(Items from a data source)
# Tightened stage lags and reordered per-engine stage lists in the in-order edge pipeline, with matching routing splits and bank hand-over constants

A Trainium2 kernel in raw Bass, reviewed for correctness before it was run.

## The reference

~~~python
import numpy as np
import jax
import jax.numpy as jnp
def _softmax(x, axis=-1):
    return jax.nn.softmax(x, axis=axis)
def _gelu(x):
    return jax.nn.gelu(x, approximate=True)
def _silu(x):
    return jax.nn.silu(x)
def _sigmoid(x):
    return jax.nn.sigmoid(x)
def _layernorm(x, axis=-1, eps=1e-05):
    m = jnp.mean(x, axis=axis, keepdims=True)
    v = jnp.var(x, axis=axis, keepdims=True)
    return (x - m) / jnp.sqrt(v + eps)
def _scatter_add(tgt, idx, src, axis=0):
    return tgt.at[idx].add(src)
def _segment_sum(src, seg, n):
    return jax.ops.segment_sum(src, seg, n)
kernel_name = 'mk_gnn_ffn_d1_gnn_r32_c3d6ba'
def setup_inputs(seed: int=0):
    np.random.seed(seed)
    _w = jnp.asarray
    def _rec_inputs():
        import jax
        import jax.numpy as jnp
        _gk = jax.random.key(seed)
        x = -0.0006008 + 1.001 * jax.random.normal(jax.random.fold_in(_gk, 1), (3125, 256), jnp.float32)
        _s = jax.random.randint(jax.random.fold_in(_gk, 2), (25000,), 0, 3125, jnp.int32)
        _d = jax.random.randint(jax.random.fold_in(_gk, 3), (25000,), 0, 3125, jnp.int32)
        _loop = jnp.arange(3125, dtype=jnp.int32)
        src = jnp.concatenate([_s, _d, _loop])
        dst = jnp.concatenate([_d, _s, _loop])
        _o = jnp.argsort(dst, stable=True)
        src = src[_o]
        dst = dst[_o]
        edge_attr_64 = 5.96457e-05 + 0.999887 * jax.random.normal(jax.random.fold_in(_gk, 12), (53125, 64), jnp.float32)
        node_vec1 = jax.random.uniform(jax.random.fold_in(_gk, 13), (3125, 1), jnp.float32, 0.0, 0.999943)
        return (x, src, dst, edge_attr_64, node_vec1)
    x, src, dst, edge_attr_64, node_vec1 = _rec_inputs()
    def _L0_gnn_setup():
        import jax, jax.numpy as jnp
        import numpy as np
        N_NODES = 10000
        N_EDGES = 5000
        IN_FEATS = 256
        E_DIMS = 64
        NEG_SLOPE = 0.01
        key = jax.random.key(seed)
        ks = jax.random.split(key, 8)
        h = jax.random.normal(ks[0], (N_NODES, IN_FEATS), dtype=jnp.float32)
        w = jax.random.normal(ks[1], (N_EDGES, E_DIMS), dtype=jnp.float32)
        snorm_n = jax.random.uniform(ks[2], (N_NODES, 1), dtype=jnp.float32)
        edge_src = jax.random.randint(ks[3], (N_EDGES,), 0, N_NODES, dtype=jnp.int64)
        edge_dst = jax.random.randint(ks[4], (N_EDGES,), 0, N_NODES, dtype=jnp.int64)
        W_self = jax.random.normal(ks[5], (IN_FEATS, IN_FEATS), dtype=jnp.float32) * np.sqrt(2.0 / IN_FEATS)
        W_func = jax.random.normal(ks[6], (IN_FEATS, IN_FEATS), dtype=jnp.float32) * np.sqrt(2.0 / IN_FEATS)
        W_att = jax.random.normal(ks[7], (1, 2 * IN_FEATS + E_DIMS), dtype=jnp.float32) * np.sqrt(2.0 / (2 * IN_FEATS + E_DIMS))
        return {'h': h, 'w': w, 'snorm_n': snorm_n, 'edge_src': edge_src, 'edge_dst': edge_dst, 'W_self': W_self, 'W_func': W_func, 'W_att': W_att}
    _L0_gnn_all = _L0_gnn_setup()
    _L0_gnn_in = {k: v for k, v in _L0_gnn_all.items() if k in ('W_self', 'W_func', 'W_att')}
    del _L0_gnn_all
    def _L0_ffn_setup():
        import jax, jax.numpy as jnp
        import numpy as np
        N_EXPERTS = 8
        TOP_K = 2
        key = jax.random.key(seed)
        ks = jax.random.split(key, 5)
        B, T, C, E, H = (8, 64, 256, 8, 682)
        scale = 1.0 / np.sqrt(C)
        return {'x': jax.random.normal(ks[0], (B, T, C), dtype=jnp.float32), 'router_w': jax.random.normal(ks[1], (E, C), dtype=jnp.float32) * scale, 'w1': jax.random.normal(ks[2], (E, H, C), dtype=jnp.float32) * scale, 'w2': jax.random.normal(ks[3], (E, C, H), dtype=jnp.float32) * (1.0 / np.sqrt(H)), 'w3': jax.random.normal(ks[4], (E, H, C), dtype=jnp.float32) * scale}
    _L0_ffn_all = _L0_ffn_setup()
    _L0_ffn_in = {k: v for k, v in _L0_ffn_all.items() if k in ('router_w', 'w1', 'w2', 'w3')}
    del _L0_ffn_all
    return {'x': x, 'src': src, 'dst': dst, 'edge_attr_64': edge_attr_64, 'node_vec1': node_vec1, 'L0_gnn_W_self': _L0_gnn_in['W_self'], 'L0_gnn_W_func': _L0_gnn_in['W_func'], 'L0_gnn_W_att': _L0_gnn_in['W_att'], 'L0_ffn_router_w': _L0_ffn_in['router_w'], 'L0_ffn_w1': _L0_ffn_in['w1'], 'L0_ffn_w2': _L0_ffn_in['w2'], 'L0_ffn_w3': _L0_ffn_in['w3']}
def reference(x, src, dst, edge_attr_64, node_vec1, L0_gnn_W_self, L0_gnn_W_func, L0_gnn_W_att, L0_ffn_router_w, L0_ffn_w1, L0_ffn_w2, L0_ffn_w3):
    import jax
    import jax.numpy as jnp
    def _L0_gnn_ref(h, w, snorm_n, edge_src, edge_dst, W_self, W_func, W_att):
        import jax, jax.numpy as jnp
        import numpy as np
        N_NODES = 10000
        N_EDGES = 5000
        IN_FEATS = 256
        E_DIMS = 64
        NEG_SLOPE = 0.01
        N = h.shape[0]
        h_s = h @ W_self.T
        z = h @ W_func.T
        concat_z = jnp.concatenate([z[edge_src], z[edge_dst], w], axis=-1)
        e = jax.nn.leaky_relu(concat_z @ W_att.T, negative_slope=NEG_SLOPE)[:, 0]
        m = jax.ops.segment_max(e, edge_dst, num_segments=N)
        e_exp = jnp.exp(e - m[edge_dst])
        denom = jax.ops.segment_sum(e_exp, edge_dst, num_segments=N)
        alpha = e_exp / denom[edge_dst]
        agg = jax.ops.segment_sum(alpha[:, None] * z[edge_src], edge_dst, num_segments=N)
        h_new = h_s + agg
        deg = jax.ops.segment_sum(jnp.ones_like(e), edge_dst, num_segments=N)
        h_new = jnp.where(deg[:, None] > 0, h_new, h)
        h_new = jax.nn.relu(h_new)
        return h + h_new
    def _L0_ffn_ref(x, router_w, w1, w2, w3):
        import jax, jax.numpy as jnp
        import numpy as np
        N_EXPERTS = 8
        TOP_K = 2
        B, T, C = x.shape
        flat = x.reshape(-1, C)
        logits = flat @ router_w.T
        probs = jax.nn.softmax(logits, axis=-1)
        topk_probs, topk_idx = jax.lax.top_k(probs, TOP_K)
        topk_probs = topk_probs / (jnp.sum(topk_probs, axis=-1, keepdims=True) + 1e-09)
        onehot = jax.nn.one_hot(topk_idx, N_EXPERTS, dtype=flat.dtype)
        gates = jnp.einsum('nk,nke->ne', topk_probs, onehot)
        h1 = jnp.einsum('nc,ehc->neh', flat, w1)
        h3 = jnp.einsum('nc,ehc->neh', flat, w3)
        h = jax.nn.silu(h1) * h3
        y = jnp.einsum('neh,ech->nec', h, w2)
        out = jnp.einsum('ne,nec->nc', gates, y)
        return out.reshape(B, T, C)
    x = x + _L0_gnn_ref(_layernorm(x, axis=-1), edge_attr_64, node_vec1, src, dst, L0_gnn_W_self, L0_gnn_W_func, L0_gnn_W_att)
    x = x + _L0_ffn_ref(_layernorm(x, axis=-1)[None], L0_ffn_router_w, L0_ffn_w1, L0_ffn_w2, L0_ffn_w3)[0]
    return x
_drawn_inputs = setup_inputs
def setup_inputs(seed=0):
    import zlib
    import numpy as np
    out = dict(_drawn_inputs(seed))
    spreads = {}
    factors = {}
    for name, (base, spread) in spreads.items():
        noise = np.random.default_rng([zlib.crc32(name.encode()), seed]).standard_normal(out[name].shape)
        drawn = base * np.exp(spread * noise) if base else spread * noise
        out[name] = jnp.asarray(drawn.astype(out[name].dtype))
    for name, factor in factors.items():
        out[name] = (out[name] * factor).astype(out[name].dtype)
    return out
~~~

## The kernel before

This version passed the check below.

--

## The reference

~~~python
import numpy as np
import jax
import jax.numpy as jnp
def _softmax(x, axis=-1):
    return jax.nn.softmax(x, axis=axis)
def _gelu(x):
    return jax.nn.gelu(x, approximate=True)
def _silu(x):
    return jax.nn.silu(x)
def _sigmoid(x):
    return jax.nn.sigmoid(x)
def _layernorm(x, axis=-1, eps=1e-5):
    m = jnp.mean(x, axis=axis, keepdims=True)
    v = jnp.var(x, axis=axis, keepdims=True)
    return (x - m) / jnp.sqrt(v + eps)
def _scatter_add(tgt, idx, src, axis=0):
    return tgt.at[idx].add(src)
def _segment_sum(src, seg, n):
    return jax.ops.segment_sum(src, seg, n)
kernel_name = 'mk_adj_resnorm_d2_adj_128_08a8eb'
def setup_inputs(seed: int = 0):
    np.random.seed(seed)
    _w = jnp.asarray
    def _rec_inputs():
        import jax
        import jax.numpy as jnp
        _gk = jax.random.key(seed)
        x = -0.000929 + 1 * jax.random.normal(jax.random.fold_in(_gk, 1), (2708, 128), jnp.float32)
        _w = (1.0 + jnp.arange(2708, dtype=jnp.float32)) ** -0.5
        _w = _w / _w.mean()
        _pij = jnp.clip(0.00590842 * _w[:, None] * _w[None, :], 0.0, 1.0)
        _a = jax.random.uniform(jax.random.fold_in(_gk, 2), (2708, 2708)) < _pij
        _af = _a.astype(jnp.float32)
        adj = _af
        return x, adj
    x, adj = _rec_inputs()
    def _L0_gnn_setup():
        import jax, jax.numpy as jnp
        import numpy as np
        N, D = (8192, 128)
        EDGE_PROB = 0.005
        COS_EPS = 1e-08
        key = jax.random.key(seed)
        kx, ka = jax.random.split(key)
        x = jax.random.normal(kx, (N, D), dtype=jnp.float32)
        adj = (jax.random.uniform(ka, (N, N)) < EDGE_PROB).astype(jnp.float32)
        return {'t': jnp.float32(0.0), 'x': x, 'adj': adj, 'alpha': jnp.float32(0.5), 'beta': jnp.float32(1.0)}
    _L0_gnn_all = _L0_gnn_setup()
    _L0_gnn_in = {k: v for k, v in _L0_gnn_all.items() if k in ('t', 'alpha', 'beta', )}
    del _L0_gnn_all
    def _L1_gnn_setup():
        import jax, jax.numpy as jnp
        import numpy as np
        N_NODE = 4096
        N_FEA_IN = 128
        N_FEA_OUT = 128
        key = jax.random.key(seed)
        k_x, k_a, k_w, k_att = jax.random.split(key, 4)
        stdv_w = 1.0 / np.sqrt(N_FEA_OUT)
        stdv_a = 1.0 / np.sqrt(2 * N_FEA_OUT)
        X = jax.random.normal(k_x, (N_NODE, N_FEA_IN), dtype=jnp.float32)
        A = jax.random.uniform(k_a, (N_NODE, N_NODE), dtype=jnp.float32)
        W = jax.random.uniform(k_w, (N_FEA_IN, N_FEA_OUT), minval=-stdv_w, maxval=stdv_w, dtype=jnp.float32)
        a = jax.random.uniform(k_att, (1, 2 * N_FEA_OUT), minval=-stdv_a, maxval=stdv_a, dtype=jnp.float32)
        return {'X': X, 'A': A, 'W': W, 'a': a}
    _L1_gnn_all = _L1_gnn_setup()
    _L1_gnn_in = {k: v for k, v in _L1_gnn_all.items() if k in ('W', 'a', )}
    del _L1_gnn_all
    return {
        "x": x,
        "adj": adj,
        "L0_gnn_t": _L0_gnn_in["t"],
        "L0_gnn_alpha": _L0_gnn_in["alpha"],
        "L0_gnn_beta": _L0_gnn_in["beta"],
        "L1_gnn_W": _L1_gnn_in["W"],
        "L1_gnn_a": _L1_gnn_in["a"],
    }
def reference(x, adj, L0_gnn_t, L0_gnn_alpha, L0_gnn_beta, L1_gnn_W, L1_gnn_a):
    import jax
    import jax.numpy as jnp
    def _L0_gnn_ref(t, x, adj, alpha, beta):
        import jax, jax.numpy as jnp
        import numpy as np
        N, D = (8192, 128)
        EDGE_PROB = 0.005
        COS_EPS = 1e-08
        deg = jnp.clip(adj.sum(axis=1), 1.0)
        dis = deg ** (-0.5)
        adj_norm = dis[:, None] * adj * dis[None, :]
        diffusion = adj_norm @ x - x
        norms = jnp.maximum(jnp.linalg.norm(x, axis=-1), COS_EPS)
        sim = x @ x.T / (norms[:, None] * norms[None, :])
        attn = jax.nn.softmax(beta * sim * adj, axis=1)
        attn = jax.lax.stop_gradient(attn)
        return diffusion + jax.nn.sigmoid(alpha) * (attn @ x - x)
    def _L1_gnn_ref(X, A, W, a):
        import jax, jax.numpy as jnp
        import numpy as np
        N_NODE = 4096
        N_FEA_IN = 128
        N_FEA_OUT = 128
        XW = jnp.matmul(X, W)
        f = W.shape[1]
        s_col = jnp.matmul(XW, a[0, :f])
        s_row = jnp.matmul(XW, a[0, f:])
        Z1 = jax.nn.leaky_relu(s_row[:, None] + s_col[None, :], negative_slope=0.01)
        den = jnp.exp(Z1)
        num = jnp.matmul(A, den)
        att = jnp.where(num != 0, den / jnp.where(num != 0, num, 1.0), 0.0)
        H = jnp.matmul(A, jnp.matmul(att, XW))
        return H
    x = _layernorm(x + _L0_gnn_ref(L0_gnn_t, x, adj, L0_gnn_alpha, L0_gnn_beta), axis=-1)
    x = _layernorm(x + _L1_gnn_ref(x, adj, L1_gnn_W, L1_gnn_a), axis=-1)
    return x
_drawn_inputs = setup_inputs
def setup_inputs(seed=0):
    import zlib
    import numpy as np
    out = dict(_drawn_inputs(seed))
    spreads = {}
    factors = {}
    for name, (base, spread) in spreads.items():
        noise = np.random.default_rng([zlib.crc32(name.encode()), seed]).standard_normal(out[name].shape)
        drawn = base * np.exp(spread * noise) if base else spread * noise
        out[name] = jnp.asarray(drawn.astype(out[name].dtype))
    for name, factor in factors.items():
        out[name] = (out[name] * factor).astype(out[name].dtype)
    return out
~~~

**WHAT YOU SHOULD DO**
What is the number of lines in the data that include the word "norms"? State only that number.

**ANSWER TO THIS PROBLEM**
2